TODO

- edit caching with decorator pattern
- add all google search params to config
- write functional tests
- add sqlalchemy support for results
- add better proxy handling
- extend parsing functionality
- update readme
- prevent parsing config two times

04.11.2014:

  - Refactor code, change docstrings to google format
      https://google-styleguide.googlecode.com/svn/trunk/pyguide.html#Commentss [done]

15.11.2014:
  - add shell access with sqlalchemy session [done]
  - test selenium mode thoroughly [done]
  - double check selectors
  - add alternative selectors
  - Add gevent support
  - make all modes workable through proxies [done for http and sel]
  - update README [done]
  - write blog post that illustrates usage of GoogleScraper
  - some testing
  - release version 0.2.0 on the cheeseshop
      - released version 0.1.5 on pypy [done]

11.12.2014
  - JSON output is still slightly corrupt
  - CSV output probably also not ideal.
  - Improve documentation after Google style guide
  - Maybe add other search engines!
  - finally implement async mode!!!

30.12.2014:
  - Fixed issue #45 [done]

02.01.2015:
  - Check output verbosity levels and modify them. [done]

13.01.2015:
  - Handle sigint. Then close all open files (csv, json).

15.01.2015:
  - Implement JSON static tests [done]
  - Implement CSV static tests [done]
  - Catch Resource warnings in testing [done]

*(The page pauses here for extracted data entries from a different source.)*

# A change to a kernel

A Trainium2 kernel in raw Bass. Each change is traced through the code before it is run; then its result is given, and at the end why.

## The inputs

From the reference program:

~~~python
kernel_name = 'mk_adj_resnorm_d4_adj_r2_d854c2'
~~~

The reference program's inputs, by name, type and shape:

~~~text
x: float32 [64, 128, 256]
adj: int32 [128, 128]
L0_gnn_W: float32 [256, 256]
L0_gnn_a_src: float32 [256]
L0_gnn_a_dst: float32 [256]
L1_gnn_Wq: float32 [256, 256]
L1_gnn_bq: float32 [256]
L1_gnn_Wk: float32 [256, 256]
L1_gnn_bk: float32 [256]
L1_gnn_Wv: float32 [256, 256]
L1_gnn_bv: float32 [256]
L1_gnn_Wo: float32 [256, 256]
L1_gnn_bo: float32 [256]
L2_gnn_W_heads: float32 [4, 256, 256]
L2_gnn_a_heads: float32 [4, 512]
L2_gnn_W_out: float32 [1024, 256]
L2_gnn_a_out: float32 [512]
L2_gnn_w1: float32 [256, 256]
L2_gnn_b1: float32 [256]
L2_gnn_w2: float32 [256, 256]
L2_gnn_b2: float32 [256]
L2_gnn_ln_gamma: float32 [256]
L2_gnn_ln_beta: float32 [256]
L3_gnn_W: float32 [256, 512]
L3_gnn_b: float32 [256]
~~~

  - Add no_results_selectors for all SE [done]
    - add test for no_results_selectors parsing [done]
  - Add page number selectors for all SE [done]
    - add static tests [done]

  - add fabfile (google a basic template) for []
      - adding & committing and uploading to master []
      - push to the cheeseshop []
  - add function in fabfile that pushes to cheeseshop only after all tests were successful []
  - Add functionality that distinguishes the page number of serp pages when caching []

  - implement async mode [done]
    - reade 20 minutes about asyncio built in moduel and decide whether if feets my needs [done]


18.01.2015

    - add four different examples:
        - a basic usage [done]
        - using selenium mode [done]
        - using http mode [done]
        - using async mode [done]
        - scraping with a keywords.py module
        - scraping images [done]
        - finding plagiarized content [done]


- Add dynamic tests for selenium mode:

    - Add event: No results for this query.

    - Test Impossible query:
        -> Cannot have next_results page
        -> No results [done]
        -> But still save serp page. [done]
        -> add to missed keywords []

    - What is the best way to detect that the page loaded????
        -> Research, read about selenium

    - Add test for duckduckgo


- Fix: If there's no internet connection, Malicious request detected is show. Show no internet connection instead.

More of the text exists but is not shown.